Anthropic has unveiled Claude Mythos Preview, an advanced language model with exceptional capabilities in identifying and autonomously exploiting previously unknown zero-day vulnerabilities. To ensure these powerful tools are utilized for defensive purposes, the company has initiated Project Glasswing, collaborating with industry partners to patch critical software systems.

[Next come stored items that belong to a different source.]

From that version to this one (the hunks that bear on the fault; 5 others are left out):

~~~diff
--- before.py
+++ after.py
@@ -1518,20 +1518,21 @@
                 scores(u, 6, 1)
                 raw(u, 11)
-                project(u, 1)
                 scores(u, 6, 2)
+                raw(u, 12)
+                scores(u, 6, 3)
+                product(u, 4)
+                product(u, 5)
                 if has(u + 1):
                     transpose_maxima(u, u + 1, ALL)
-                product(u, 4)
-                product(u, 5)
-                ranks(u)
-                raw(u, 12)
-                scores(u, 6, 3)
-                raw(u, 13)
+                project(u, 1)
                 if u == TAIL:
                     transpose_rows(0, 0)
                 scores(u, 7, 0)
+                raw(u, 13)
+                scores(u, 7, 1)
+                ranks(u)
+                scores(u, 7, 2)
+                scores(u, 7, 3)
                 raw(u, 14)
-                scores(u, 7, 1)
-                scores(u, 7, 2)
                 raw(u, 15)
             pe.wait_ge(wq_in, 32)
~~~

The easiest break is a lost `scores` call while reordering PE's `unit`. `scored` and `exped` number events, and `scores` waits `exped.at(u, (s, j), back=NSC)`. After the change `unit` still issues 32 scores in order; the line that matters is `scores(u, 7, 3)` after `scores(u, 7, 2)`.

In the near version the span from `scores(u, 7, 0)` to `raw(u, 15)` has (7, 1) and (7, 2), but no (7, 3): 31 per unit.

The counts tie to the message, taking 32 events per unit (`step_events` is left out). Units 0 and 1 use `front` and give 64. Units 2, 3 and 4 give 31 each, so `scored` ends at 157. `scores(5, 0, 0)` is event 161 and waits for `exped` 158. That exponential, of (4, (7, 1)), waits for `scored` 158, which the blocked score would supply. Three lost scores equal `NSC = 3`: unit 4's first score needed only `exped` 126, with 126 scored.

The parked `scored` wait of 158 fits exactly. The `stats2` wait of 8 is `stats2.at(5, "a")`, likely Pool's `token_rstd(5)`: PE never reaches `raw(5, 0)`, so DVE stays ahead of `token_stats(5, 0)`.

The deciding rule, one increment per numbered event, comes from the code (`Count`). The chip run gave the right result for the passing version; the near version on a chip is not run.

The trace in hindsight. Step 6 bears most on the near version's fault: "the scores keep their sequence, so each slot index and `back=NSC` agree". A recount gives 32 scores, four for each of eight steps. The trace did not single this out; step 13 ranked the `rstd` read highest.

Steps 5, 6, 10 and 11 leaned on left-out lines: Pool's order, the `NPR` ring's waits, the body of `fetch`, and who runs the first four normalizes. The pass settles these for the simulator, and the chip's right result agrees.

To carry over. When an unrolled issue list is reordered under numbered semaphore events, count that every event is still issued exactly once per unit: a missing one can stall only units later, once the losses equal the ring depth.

Claude Mythos Preview represents a significant advancement over earlier models like Opus 4.6, which could detect bugs but struggled to develop functional exploits. In internal tests using open-source software, the new model successfully achieved full control-flow hijacking on ten fully patched targets. These sophisticated offensive skills emerged naturally from the model’s overall improvements in logical reasoning and autonomous coding, rather than being explicitly programmed.
Autonomous Exploit Generation
The model can autonomously chain together multiple software flaws to create highly complex attacks that bypass modern security boundaries. For instance, it successfully developed web browser exploits that evaded strict sandboxes and bypassed kernel address space layout randomization (KASLR) to gain elevated privileges.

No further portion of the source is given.